__About this exercise__. Comb through the entries for "rearrange" and pull out each line that holds it.
★ ★ ★
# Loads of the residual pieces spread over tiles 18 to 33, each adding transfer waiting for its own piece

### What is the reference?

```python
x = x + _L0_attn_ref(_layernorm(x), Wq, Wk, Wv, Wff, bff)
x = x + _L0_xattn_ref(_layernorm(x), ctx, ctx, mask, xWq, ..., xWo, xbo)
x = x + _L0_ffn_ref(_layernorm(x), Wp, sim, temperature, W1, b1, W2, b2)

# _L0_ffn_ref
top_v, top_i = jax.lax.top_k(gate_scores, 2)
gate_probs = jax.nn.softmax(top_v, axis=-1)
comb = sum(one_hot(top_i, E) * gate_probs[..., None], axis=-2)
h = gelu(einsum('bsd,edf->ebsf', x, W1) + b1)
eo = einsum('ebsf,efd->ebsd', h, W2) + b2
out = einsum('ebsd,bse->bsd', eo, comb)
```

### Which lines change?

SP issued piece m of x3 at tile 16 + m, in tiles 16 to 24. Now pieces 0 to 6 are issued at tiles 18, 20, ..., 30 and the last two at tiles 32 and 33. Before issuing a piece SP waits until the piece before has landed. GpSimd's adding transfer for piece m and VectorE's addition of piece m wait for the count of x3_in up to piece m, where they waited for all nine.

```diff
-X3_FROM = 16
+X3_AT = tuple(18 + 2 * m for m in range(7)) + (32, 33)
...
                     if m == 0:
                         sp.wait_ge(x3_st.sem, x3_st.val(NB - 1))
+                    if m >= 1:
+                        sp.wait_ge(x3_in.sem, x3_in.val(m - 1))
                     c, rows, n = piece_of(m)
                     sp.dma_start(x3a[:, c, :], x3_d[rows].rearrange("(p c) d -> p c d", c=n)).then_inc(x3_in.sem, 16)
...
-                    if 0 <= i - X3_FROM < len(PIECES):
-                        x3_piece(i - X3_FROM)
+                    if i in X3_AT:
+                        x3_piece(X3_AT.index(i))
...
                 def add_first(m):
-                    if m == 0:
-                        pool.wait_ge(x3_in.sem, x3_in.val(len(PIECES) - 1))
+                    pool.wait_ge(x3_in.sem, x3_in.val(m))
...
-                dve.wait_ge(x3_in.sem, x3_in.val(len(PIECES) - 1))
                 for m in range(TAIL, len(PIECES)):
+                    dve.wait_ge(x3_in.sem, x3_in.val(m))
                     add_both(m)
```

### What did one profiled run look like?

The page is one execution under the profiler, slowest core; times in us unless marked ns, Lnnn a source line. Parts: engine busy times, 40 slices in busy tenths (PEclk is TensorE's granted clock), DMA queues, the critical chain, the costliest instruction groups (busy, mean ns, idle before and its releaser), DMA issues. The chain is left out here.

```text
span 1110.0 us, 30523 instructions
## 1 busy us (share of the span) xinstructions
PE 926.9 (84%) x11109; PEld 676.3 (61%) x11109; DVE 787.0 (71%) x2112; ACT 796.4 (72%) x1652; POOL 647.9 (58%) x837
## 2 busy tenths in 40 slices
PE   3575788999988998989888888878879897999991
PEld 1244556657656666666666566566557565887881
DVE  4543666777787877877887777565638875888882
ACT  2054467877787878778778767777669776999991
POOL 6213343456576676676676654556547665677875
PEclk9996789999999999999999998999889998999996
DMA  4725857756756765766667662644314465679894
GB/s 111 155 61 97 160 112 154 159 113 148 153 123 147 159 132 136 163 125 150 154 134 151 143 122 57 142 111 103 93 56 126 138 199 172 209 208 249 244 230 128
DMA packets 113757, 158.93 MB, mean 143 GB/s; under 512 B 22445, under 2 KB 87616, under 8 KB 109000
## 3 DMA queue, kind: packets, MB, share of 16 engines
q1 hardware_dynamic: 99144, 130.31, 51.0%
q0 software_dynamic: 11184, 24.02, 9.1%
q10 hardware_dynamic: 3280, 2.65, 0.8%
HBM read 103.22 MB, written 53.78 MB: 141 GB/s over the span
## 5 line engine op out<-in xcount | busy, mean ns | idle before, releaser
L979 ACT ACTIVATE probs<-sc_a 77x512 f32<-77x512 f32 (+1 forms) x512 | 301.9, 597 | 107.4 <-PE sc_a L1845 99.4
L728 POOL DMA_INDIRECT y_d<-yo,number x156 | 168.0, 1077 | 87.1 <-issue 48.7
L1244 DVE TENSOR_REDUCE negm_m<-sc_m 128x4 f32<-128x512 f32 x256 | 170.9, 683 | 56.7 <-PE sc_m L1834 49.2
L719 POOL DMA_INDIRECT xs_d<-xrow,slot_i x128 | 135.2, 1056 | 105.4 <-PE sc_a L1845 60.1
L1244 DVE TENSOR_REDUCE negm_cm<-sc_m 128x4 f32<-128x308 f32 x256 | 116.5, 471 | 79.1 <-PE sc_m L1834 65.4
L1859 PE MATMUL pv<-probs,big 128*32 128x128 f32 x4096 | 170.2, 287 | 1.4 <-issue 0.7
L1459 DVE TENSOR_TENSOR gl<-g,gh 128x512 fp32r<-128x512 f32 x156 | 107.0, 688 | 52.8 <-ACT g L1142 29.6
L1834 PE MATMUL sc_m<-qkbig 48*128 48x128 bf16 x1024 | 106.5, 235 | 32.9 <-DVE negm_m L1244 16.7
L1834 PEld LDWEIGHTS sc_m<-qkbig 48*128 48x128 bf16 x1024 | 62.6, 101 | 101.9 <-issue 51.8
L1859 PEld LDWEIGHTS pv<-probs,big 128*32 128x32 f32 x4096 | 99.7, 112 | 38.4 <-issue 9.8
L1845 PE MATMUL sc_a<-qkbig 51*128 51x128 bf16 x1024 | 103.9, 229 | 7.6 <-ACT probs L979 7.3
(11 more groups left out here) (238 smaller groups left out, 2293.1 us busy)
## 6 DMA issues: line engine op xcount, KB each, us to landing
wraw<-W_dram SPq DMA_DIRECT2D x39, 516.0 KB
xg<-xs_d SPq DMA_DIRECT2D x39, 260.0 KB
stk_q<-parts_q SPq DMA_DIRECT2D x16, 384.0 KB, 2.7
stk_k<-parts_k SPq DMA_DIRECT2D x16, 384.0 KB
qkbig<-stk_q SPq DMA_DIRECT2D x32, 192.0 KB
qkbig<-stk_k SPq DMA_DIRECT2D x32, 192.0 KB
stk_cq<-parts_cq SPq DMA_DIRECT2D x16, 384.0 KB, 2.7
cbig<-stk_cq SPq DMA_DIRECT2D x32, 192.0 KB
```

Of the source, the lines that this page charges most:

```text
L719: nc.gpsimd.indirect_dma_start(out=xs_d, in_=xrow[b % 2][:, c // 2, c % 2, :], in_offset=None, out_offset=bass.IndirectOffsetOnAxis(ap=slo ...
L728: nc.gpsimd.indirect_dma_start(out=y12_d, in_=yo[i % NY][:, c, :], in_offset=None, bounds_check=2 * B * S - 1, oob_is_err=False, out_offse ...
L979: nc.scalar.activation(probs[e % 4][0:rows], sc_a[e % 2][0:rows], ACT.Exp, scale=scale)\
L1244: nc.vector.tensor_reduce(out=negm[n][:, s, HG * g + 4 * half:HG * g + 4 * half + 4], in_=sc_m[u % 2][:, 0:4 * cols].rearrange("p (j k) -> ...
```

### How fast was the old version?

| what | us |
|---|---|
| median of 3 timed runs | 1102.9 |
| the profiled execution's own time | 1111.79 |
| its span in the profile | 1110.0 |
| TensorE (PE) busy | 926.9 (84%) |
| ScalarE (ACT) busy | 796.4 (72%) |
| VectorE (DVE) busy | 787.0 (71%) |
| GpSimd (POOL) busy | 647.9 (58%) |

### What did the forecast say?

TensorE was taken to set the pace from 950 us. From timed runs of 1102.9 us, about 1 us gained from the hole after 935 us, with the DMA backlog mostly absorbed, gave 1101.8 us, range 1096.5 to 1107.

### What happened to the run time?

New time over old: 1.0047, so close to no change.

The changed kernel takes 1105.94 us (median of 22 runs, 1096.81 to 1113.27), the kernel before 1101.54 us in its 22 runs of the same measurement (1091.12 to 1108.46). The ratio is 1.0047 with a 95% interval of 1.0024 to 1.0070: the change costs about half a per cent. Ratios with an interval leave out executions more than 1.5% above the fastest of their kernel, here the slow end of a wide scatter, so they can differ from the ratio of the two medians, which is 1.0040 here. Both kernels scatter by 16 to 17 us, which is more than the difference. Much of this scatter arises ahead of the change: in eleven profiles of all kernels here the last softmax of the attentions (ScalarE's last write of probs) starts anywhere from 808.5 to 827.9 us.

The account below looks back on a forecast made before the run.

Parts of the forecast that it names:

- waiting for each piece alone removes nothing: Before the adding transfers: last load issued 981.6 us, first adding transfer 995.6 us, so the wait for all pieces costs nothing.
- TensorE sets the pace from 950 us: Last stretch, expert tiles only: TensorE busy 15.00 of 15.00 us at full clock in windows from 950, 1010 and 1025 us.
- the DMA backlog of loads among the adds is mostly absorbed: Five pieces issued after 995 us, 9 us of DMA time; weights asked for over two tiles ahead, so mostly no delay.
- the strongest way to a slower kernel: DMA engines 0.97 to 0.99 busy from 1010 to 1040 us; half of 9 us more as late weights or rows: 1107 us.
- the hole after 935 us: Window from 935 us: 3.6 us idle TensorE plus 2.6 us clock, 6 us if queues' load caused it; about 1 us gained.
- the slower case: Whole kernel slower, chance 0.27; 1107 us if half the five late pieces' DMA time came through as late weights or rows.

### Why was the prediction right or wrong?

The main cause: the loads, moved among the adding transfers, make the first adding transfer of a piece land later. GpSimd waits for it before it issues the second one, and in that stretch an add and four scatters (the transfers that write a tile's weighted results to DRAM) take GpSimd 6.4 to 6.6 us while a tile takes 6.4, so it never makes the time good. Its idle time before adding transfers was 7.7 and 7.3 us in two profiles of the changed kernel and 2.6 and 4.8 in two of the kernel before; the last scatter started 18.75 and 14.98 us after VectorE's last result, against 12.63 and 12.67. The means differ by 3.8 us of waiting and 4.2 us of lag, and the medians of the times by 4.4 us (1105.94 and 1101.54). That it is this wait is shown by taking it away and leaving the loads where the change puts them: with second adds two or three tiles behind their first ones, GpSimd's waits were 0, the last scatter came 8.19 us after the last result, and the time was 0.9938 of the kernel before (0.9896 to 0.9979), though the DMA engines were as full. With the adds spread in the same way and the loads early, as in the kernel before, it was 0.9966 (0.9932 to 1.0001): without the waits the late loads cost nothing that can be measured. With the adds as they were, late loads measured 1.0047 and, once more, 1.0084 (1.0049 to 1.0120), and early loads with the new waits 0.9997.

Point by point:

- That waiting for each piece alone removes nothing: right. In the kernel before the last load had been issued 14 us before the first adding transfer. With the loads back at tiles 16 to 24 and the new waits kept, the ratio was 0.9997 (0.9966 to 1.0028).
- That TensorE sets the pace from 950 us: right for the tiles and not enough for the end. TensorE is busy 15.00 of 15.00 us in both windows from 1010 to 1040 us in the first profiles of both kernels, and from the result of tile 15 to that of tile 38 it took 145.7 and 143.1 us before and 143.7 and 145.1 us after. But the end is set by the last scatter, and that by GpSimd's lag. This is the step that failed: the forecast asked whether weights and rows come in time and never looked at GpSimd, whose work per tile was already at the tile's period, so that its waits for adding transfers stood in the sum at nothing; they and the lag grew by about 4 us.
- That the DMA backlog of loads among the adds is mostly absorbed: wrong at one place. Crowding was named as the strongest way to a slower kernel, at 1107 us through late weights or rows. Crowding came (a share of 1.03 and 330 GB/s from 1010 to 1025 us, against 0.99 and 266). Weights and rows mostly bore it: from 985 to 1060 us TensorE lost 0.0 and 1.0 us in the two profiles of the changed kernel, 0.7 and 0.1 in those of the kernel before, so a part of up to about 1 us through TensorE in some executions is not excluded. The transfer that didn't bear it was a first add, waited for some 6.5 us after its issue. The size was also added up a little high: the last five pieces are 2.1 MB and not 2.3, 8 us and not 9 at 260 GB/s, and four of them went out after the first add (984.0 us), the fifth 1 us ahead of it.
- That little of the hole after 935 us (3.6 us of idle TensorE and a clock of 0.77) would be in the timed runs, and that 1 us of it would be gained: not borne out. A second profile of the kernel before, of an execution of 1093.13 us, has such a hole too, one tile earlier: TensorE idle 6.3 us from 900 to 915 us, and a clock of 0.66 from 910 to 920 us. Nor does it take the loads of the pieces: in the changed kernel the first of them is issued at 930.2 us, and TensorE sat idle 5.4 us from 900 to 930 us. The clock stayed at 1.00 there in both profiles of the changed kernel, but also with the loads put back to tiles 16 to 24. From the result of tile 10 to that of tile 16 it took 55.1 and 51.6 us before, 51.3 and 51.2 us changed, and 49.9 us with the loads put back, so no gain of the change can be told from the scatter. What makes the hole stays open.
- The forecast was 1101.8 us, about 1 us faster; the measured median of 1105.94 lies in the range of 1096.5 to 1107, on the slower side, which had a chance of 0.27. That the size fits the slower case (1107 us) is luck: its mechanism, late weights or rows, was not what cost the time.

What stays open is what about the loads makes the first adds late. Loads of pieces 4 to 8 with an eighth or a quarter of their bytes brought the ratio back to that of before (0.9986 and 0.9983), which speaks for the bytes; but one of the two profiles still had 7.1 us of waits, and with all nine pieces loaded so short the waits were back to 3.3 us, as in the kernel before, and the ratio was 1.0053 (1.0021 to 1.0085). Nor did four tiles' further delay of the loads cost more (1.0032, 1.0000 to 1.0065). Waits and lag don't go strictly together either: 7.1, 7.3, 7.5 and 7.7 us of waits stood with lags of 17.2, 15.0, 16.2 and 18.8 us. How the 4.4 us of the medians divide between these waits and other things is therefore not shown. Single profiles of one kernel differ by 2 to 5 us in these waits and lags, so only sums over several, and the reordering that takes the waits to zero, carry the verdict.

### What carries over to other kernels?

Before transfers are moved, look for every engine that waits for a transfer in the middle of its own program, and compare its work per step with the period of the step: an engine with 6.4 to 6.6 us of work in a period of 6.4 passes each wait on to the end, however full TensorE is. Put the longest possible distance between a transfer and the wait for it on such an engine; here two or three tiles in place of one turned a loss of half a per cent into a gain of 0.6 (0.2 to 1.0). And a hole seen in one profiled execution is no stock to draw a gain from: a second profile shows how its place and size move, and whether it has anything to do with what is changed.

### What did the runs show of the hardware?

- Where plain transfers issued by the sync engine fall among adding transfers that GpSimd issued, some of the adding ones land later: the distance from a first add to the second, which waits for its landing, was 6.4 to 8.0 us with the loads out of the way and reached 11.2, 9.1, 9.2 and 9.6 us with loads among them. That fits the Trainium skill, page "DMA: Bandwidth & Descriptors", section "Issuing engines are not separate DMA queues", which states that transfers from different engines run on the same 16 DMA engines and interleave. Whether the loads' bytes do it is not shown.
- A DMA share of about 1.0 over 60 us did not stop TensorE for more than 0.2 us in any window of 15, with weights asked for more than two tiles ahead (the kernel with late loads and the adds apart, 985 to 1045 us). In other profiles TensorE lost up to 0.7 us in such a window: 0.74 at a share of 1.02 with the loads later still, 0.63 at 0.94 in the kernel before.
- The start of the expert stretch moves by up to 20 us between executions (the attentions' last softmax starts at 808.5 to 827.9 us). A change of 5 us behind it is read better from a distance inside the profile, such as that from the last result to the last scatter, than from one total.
★ ★ ★
__Task solution__.
                     sp.dma_start(x3a[:, c, :], x3_d[rows].rearrange("(p c) d -> p c d", c=n)).then_inc(x3_in.sem, 16)
L1244: nc.vector.tensor_reduce(out=negm[n][:, s, HG * g + 4 * half:HG * g + 4 * half + 4], in_=sc_m[u % 2][:, 0:4 * cols].rearrange("p (j k) -> ...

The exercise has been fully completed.